TASK ITEM: Using the listing below, copy exactly the lines from the one containing "Verdict before the" to the one containing "NonfiniteError: kd has", both lines included, and no others.

RECORDS FOR THIS TASK:
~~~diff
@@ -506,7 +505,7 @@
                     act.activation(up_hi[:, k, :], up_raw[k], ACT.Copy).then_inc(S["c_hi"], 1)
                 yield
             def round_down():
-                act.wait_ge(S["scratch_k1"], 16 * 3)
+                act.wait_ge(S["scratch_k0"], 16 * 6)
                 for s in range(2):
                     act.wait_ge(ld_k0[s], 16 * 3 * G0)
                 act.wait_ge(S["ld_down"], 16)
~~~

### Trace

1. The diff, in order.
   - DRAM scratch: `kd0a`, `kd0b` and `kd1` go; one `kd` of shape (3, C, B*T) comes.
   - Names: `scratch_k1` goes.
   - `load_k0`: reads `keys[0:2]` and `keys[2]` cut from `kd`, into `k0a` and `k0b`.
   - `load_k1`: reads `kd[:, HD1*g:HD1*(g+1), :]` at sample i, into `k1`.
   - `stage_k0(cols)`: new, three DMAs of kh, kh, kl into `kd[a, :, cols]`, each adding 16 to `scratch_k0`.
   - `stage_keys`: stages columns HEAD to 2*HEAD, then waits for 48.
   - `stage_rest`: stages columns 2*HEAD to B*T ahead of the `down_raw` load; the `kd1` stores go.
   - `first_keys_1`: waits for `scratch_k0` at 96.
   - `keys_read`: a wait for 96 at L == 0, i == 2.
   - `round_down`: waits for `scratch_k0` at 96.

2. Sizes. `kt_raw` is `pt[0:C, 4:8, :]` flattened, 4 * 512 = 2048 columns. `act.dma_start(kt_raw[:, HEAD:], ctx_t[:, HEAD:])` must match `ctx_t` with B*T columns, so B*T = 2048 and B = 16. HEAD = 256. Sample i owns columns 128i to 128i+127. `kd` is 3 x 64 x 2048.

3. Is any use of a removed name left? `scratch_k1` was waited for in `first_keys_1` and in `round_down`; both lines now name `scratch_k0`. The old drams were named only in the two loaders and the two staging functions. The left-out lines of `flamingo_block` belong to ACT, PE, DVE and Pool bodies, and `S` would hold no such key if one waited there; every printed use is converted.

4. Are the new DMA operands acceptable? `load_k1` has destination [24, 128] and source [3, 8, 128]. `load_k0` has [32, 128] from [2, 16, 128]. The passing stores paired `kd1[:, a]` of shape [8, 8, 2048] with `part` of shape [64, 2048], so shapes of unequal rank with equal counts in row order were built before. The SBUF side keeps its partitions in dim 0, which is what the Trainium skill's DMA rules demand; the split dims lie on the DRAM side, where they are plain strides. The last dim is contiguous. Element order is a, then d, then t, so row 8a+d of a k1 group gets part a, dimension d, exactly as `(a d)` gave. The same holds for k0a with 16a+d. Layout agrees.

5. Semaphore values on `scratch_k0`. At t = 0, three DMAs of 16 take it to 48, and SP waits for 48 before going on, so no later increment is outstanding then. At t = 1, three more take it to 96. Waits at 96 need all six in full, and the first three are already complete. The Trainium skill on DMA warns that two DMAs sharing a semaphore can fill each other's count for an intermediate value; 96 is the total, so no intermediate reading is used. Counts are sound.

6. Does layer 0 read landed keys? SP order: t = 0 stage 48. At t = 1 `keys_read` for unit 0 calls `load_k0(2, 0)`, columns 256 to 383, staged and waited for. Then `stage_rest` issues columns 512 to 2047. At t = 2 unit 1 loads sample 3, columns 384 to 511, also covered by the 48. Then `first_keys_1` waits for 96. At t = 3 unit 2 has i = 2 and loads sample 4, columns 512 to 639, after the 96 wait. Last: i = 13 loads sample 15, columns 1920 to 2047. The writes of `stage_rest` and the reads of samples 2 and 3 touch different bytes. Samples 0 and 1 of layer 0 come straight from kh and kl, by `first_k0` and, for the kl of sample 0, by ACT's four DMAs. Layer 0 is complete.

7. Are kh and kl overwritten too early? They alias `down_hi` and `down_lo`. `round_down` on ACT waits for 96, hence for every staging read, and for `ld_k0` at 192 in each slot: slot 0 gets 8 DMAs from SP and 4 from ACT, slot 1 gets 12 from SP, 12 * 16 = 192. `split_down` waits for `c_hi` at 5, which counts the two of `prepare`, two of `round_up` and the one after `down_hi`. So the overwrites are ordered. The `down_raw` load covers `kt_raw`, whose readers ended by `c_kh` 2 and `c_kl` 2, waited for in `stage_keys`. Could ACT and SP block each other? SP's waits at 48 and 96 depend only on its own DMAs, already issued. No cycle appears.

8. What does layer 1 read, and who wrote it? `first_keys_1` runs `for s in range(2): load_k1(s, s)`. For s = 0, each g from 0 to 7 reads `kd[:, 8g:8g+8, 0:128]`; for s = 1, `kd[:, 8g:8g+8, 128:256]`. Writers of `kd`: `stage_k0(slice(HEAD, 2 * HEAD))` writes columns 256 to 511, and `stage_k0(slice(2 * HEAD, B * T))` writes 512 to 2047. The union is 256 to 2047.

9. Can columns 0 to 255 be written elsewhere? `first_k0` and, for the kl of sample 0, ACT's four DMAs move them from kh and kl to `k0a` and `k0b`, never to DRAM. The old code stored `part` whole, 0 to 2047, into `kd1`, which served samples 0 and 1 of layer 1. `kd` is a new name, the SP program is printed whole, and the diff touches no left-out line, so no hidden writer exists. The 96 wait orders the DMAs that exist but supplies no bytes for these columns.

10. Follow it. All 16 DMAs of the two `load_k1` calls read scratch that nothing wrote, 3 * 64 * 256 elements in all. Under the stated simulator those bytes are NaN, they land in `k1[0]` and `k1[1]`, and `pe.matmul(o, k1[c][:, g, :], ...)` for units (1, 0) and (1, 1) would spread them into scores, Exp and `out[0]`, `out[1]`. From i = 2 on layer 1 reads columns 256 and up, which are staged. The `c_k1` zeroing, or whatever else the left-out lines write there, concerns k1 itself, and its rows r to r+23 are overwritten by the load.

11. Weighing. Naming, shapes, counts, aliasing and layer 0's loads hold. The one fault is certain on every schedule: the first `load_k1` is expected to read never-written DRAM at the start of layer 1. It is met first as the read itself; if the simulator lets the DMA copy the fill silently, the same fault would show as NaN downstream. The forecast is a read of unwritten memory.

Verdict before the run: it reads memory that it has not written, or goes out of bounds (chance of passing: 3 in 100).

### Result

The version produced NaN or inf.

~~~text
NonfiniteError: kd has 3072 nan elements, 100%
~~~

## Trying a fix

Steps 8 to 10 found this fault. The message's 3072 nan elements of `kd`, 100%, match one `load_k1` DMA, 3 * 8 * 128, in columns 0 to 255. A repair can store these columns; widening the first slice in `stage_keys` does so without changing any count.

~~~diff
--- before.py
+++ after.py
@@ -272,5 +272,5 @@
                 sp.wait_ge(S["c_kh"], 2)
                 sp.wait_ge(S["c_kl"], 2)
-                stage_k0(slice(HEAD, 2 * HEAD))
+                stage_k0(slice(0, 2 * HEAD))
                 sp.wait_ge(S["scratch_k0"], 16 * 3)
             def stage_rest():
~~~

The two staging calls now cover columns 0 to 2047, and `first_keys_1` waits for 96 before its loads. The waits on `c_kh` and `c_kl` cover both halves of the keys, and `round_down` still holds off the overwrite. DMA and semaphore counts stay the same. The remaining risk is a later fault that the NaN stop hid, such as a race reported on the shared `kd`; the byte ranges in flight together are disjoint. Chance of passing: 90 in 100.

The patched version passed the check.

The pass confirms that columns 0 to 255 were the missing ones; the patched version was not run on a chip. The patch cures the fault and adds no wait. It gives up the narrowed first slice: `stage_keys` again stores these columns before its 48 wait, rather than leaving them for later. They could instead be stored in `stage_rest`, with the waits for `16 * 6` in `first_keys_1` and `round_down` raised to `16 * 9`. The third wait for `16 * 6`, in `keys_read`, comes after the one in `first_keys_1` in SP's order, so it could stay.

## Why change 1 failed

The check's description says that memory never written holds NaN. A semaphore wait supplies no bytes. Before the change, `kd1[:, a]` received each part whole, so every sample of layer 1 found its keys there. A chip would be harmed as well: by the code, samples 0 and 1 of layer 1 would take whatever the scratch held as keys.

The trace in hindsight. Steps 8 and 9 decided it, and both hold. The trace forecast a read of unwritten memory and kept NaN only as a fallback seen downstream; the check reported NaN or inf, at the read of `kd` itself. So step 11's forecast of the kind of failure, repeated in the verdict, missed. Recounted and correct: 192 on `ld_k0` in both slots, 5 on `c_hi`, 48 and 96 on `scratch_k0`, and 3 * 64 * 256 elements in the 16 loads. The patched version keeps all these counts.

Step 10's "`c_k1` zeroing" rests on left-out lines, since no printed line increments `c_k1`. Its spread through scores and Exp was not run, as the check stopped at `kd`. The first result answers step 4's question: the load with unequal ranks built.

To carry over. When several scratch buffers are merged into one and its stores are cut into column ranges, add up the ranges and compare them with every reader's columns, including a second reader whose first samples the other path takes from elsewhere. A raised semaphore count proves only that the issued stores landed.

ANSWER SPACE:
Verdict before the run: it reads memory that it has not written, or goes out of bounds (chance of passing: 3 in 100).

### Result

The version produced NaN or inf.

~~~text
NonfiniteError: kd has 3072 nan elements, 100%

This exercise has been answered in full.